Site Reliability Engineer (AI & Automation)
TOSS-EX PR PTE. LTD.Salary Range
SGD 96,000 - SGD 132,000 /year
SGD 8,000 - SGD 11,000/month
Skills Required
Job Description
Job Summary
We are seeking a highly skilled Site Reliability Engineer (SRE) with strong expertise in AI-driven operations, automation, and cloud platforms. The ideal candidate will be responsible for ensuring high availability, performance, scalability, and reliability of mission-critical systems while leveraging AI/ML and automation tools to enhance operational efficiency and incident management.
Key Responsibilities
Reliability & Operations
- Ensure high availability, scalability, and performance of production systems.
- Define and manage SLIs, SLOs, and SLAs.
- Perform root cause analysis (RCA) and implement preventive measures.
- Manage incident response, problem management, and postmortems.
Automation & AI Integration
- Design and implement AI-driven monitoring, alerting, and anomaly detection solutions.
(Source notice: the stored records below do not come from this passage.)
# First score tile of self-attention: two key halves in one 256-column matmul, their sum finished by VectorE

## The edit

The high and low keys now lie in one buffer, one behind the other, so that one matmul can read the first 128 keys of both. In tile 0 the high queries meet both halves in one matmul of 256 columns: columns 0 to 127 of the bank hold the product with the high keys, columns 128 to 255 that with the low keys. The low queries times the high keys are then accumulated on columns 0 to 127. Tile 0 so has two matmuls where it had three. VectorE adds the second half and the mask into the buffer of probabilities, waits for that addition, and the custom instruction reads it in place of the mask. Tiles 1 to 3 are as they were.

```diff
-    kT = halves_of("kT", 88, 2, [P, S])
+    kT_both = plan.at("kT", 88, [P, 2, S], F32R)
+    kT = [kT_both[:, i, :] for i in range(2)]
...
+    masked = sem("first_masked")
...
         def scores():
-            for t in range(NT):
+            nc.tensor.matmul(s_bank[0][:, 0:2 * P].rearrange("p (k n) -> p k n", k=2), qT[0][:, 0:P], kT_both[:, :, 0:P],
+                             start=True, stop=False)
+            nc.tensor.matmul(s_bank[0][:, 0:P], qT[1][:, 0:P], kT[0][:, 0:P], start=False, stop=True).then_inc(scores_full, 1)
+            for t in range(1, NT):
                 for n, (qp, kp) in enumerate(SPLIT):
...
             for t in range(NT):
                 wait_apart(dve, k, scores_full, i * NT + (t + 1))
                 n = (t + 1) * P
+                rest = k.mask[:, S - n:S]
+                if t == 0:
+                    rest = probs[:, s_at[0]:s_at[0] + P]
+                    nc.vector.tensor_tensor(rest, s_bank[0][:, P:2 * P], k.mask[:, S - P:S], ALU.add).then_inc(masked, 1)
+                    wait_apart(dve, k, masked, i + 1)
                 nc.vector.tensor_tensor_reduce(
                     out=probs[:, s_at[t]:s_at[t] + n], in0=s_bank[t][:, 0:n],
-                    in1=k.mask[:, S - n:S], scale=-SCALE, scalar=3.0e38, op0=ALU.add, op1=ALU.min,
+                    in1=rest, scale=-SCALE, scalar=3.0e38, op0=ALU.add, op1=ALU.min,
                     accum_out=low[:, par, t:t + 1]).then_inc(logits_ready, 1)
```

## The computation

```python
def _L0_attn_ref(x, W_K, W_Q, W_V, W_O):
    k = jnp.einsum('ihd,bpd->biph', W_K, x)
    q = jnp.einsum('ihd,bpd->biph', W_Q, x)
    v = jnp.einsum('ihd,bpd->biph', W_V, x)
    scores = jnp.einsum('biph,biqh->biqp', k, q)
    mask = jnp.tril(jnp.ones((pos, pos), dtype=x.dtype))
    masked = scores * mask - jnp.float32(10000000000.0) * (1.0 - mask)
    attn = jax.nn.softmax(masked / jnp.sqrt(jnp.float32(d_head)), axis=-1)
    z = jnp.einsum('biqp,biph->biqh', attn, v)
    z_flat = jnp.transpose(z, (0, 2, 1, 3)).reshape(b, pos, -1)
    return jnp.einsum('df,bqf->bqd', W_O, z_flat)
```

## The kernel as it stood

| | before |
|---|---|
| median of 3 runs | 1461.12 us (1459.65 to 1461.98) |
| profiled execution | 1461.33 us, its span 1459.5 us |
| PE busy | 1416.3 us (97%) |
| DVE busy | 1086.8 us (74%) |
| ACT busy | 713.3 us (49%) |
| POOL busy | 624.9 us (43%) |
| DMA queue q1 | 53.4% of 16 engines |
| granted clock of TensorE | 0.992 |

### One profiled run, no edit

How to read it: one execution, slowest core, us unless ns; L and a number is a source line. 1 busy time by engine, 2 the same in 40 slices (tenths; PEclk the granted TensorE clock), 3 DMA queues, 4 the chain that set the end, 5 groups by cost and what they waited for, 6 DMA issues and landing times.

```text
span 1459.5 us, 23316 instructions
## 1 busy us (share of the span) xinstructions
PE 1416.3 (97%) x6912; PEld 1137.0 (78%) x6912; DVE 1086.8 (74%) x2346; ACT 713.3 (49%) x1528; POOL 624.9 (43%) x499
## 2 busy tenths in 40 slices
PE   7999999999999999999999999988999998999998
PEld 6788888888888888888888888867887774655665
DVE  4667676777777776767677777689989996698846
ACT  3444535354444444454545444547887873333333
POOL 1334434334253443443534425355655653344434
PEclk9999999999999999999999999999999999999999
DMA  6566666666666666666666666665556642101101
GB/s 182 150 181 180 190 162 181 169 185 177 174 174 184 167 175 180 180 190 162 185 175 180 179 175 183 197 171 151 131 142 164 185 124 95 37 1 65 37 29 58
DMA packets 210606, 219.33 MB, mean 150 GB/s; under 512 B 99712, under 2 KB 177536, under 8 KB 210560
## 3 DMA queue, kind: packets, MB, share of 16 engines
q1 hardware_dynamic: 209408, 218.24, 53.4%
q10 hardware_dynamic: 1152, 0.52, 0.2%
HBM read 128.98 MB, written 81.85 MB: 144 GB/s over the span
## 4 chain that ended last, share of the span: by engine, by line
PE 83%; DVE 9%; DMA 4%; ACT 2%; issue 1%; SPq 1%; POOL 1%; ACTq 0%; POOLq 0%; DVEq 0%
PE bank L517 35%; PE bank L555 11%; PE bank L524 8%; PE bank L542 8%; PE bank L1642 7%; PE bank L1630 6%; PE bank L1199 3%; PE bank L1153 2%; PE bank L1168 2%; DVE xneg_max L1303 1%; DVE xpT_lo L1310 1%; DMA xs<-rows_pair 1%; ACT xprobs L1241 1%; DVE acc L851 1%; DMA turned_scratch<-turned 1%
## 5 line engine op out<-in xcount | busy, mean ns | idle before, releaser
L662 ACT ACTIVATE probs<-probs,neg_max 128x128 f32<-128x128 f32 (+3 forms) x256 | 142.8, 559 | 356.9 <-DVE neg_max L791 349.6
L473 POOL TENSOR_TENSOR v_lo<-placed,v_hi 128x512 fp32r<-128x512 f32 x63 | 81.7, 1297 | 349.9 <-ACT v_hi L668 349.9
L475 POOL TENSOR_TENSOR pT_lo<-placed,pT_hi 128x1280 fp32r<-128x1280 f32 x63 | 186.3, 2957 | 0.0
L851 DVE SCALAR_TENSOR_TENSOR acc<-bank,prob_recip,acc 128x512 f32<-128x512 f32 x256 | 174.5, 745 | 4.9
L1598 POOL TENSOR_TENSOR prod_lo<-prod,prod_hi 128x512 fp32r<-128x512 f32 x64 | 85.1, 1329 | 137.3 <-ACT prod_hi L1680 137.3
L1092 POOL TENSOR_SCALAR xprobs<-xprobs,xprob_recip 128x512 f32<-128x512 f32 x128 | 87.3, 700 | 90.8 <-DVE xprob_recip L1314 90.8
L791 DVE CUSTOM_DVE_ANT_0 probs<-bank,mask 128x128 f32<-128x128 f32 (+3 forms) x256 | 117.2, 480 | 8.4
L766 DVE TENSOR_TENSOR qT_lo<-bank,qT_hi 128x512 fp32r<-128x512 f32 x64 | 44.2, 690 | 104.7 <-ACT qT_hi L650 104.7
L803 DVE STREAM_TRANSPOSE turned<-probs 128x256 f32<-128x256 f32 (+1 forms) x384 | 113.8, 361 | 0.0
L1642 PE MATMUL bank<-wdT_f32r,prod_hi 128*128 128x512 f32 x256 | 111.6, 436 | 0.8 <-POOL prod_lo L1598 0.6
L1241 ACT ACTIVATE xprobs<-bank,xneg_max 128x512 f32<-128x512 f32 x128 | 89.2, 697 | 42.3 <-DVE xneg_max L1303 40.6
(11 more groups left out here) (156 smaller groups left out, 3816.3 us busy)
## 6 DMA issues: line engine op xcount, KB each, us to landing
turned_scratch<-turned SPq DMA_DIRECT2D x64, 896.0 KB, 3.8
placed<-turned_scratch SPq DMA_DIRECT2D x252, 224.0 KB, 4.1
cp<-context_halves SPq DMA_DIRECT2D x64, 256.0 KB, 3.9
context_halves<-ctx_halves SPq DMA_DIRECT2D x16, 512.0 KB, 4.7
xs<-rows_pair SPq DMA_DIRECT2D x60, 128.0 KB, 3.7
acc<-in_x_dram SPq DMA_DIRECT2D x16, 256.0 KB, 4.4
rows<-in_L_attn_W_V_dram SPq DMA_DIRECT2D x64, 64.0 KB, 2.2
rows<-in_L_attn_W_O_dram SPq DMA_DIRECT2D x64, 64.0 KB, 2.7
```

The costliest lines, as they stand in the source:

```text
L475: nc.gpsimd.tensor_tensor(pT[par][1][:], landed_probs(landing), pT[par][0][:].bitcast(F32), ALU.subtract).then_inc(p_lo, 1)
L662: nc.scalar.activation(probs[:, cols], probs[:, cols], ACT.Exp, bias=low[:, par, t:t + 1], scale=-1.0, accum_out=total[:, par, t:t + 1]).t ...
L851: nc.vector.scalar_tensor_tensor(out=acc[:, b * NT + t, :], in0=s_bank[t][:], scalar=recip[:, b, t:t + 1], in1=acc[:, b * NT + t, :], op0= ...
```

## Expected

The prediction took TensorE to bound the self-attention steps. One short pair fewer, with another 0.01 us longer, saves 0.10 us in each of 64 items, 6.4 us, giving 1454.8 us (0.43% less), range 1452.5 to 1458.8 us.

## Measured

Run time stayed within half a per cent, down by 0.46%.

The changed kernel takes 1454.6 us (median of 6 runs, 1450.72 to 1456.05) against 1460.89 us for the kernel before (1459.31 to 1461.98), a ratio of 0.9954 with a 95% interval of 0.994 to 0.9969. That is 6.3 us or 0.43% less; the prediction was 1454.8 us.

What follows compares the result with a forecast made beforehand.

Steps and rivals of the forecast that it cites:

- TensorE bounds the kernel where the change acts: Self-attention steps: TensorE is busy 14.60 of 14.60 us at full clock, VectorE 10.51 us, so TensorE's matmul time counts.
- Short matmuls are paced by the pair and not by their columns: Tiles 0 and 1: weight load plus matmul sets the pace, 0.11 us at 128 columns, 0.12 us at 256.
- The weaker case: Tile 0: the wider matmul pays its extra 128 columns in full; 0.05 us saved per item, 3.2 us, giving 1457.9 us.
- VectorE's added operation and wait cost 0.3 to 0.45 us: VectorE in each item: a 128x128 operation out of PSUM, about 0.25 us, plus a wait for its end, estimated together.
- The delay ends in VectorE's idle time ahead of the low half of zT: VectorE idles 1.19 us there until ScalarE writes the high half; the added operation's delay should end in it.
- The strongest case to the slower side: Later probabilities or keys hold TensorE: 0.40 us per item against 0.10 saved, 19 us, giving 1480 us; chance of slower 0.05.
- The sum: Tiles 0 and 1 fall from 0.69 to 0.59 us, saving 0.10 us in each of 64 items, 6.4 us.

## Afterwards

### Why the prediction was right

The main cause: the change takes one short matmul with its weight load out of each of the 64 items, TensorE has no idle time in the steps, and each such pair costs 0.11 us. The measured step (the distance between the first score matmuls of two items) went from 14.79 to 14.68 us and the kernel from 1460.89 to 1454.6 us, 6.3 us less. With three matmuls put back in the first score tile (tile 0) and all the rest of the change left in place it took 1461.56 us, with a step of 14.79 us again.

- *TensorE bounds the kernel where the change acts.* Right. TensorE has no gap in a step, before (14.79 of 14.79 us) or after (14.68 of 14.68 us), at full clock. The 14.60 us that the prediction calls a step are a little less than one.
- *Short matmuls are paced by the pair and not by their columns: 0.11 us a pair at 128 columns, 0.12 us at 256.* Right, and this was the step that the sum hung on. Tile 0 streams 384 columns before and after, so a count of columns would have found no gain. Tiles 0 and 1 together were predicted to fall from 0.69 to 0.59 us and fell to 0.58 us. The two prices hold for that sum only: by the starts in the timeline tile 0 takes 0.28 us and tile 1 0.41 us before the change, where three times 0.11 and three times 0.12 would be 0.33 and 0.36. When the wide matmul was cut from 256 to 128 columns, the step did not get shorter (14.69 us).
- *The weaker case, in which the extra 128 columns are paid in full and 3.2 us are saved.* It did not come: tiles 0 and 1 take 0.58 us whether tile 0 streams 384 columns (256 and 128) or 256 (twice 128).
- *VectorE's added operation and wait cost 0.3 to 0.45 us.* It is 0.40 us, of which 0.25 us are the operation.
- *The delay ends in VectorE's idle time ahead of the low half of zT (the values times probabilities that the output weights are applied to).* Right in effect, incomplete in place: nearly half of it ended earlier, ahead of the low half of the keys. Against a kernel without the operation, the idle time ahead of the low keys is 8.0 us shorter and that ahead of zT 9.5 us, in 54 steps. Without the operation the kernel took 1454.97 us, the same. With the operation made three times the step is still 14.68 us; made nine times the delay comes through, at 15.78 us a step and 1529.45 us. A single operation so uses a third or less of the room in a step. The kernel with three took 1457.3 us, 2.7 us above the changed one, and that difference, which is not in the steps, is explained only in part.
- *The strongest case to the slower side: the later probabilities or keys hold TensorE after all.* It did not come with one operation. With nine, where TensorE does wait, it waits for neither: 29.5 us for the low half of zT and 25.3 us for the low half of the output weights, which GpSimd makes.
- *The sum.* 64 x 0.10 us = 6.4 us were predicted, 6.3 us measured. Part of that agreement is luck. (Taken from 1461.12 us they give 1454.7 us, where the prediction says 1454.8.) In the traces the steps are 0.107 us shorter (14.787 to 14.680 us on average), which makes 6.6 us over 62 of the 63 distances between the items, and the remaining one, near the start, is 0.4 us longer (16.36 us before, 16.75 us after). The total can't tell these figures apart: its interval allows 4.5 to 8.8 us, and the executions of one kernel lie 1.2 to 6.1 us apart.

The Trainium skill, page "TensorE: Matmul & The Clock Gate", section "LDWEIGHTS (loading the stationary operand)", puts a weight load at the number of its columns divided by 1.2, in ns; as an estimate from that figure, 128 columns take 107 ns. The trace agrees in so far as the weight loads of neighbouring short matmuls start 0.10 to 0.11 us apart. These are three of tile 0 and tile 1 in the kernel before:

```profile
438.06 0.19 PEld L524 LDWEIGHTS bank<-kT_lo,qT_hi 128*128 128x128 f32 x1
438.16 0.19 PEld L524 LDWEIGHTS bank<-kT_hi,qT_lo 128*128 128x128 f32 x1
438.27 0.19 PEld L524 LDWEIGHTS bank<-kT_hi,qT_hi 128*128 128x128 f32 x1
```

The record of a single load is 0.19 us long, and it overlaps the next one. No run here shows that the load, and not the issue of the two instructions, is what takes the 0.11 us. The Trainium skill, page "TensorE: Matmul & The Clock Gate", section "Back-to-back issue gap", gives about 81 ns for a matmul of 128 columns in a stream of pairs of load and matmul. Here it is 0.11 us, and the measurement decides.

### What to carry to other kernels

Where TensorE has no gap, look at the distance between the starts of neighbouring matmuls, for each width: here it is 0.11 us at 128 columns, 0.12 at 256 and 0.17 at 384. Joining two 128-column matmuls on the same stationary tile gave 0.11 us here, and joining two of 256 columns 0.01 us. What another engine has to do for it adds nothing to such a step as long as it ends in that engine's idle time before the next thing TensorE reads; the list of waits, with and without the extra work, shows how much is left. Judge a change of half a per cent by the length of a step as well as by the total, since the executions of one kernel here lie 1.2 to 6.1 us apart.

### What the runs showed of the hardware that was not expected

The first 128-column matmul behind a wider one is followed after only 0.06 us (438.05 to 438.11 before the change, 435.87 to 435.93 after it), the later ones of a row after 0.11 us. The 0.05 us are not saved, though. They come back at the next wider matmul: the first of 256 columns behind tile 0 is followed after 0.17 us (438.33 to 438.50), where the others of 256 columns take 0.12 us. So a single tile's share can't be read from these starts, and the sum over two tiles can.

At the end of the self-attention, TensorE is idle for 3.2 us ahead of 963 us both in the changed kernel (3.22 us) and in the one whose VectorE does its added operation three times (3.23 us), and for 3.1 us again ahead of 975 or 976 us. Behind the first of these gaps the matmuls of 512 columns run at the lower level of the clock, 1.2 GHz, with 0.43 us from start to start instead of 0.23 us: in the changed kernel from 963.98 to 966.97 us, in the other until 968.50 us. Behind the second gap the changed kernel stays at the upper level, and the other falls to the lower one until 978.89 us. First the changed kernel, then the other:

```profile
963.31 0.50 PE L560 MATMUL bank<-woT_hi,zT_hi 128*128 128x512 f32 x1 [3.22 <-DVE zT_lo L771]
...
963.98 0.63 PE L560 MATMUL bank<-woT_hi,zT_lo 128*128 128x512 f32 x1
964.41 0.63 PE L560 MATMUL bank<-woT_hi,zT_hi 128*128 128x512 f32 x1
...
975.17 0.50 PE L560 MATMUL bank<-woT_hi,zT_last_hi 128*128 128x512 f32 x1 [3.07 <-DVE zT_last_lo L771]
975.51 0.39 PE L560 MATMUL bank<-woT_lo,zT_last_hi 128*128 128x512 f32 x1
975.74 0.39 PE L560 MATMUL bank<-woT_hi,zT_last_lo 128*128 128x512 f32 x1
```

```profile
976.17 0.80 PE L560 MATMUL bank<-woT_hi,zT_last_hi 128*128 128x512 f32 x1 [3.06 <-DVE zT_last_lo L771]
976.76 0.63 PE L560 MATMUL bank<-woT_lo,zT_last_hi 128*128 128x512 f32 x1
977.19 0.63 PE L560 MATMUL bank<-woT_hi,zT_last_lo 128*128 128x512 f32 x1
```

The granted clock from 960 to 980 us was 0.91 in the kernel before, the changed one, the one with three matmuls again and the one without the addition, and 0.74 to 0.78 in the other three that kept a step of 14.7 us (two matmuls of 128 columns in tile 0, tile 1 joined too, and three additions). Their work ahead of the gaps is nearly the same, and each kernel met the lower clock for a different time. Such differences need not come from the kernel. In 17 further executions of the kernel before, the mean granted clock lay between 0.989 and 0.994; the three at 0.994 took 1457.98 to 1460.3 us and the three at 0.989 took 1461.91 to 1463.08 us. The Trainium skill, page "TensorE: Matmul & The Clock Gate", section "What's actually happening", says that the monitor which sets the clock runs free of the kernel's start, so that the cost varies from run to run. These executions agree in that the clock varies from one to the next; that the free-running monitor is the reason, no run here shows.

- Automate repetitive operational tasks using scripts, workflows, and orchestration tools.
- Leverage AIOps platforms to predict and prevent incidents.
- Build self-healing systems using automation frameworks.
Cloud & Infrastructure
- Manage and optimize infrastructure on cloud platforms (GCP/AWS/Azure).
- Implement Infrastructure as Code (IaC) using tools like Terraform or CloudFormation.
- Ensure resilience, failover strategies, and disaster recovery readiness.
Required Skills & Qualifications - Technical Skills
- Strong experience in Linux/Unix systems administration
- Proficiency in Python, Java, or Go for automation
- Hands-on experience with containerization (Docker, Kubernetes)
- Experience with CI/CD tools (Jenkins, GitHub Actions, GitLab CI)
- Expertise in cloud platforms (GCP preferred, AWS/Azure acceptable)
- Knowledge of Infrastructure as Code (Terraform, Ansible, Puppet)
- AI & Automation
- Experience with AIOps tools (e.g., Dynatrace, Moogsoft, Datadog AI features)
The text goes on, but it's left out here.